FairPensions: US Schemes Voice Discontent With BP While UK Avoids Spotlight
(April 13, 2011) — Two large US pension funds — the $234.7 billion California Public Employees’ Retirement System (CalPERS) and the $156.8 billion Tallahassee-based Florida State Board of Administration (FSBA) — have joined a list voting against BP at its annual general meeting over anger at the Gulf of Mexico oil spill.
“CalPERS is concerned with the absence of information related to key performance indicators and re-evaluation of the board’s role in oversight of risk management,” the nation’s largest public pension said in a statement.
Both CalPERS and FSBA said they would oppose the approval of BP’s annual report and the re-election of Bill Castell, non-executive director and head of the safety, ethics and environment assurance committee, who faces resentment from investors over the way he handled the largest oil spill in US history.
CalPERS, which holds roughly $450 million in BP shares, will vote against approval, while FSBA, which manages more than $100 billion of securities, will also oppose, according to documents posted on their company websites. UK schemes, however, have not been as vocal in asserting their discontent as shareholders, according to FairPensions, a UK-based advocacy group. In response to the moves by the US schemes, Matthew Butcher, spokesperson of FairPensions said:
“As a group that is interested in active shareholders we have noticed that there seem to be a swathe of US investors who are happy to publically declare there intentions while very few investors here in the UK are doing so.”

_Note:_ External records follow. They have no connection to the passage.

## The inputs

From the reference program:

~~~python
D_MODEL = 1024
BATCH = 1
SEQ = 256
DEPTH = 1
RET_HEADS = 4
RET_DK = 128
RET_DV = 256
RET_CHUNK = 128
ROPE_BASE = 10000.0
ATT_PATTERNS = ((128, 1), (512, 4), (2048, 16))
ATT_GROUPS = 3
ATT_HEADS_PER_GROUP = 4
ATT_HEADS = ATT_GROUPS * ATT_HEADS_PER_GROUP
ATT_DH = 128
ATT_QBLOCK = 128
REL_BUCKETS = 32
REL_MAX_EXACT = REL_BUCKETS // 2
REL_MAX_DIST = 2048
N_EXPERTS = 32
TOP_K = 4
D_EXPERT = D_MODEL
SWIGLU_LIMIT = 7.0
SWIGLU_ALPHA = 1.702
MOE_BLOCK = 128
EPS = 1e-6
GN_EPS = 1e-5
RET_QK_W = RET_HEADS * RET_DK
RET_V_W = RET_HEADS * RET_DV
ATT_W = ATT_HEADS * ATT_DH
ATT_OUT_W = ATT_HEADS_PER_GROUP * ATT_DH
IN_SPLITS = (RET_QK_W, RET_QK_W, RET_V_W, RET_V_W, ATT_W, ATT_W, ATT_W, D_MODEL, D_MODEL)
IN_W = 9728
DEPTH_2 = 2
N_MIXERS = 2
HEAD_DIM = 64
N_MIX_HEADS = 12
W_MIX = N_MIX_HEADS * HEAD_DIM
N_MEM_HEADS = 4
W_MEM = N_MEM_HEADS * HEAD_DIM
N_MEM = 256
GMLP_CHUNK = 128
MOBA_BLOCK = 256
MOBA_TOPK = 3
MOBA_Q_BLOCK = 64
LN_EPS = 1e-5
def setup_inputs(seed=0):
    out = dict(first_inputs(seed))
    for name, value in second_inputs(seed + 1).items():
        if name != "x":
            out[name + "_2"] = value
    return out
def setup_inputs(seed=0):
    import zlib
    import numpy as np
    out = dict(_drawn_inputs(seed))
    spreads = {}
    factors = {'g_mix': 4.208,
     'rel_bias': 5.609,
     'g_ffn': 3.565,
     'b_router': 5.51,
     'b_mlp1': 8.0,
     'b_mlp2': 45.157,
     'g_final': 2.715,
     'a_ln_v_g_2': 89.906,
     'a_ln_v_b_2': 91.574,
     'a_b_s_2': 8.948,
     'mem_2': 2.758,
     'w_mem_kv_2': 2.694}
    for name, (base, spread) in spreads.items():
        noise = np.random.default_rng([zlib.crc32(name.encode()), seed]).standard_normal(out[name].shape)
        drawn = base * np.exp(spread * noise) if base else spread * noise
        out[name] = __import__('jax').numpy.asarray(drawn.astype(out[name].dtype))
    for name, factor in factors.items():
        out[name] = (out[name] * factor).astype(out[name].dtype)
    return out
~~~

Louise Rouse, director of engagement at FairPensions, added:
“Although investors from the United States and continental Europe have been coming forward to declare their voting intentions the majority of British investors have been conspicuous only by their silence in the run up to the most anticipated AGM of 2011…In the interests of market transparency and for the benefit of pensions savers, we would like to see many more large institutional investors in Britain follow the lead of overseas investors in declaring their voting intentions ahead of controversial AGMs.”
In June of last year, CalPERS revealed that it lost a total of $284.6 million in value following the oil disaster, which wiped out more than $1.4 billion from BP shares held by US state pensions. Other public retirement funds with large holdings in the oil giant included the California State Teachers’ Retirement System (CalSTRS), which lost roughly $104.8 million, followed by Florida’s state pension and the Texas Teachers Retirement System, according to Bloomberg data compiled following the disaster. “We are large enough to sustain reversals of individual portfolio companies,” CalPERS’ Clark McKinley told aiCIO in June. “As a long-term investor, we have been able to weather similar setbacks to other companies over the years. However, we certainly are concerned about the loss of BP share value and will be engaging the company to discuss the impact of the Gulf of Mexico crisis along with corporate governance issues.”